Supplied data ::
--------------------
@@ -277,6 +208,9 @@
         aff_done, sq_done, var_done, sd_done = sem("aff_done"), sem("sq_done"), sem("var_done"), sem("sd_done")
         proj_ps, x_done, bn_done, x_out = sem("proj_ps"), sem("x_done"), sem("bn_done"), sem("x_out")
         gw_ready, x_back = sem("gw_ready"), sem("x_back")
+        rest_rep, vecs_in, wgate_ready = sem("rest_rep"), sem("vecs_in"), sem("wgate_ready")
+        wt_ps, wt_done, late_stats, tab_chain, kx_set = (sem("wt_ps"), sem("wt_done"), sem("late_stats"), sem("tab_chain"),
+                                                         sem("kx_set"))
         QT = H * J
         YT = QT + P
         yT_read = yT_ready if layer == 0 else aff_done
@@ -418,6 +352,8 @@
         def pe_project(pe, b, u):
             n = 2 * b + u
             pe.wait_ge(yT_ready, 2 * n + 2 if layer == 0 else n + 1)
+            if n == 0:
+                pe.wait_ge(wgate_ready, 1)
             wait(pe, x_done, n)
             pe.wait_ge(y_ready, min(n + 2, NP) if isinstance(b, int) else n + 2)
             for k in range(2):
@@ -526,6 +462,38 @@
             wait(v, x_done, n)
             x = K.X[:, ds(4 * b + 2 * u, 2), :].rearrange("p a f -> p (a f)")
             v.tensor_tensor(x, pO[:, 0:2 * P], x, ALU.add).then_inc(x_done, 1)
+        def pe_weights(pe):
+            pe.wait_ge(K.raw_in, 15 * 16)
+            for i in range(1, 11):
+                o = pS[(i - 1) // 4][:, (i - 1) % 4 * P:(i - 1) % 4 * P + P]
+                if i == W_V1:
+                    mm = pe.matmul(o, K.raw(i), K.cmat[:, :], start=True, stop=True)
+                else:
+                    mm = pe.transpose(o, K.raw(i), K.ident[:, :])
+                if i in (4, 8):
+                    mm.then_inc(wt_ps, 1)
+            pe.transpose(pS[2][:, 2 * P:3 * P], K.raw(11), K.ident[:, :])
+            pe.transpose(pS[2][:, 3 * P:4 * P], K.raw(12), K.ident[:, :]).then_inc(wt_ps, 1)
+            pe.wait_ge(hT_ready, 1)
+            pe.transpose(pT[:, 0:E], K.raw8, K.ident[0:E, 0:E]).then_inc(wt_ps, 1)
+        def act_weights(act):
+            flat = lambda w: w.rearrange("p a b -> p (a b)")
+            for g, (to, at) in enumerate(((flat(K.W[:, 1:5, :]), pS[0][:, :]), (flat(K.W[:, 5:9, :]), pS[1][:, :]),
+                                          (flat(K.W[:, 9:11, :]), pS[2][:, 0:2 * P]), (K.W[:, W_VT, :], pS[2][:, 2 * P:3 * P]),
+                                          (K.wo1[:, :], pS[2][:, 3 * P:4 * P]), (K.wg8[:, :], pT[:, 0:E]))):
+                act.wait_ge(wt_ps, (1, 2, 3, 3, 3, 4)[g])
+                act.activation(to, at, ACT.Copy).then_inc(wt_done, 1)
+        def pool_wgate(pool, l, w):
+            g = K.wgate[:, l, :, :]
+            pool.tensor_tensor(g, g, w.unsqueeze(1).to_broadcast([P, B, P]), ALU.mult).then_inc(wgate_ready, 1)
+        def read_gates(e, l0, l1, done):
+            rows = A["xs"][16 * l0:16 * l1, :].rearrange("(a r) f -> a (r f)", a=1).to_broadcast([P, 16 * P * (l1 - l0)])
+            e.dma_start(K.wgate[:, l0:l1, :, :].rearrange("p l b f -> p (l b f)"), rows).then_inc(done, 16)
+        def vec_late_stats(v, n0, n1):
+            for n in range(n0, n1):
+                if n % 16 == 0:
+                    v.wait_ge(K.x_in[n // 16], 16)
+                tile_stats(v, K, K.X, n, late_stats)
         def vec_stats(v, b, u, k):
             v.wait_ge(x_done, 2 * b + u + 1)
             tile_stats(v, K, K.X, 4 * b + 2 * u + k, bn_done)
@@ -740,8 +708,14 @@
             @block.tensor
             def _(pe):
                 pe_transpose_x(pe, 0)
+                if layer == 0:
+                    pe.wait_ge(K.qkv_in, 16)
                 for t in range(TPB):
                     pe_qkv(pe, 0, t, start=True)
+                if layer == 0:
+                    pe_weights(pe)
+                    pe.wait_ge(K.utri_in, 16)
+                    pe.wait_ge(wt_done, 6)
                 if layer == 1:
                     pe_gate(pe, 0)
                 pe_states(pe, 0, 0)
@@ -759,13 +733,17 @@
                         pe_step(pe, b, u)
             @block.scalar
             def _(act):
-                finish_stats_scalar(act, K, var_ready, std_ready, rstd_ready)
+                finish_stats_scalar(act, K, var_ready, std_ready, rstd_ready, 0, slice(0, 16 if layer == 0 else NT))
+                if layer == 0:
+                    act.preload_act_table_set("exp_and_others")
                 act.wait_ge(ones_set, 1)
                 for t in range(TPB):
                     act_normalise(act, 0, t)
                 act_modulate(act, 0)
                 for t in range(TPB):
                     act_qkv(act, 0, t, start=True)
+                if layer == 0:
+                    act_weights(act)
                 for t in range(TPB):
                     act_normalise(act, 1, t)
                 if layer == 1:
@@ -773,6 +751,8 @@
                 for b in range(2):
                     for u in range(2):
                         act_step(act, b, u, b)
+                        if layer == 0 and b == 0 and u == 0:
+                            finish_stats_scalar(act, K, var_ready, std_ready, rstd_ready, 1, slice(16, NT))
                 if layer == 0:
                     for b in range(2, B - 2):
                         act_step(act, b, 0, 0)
--------------------
Problem details :: Every line above that holds "pool" should be copied out.

Result for this exercise ::
+        def pool_wgate(pool, l, w):
+            pool.tensor_tensor(g, g, w.unsqueeze(1).to_broadcast([P, B, P]), ALU.mult).then_inc(wgate_ready, 1)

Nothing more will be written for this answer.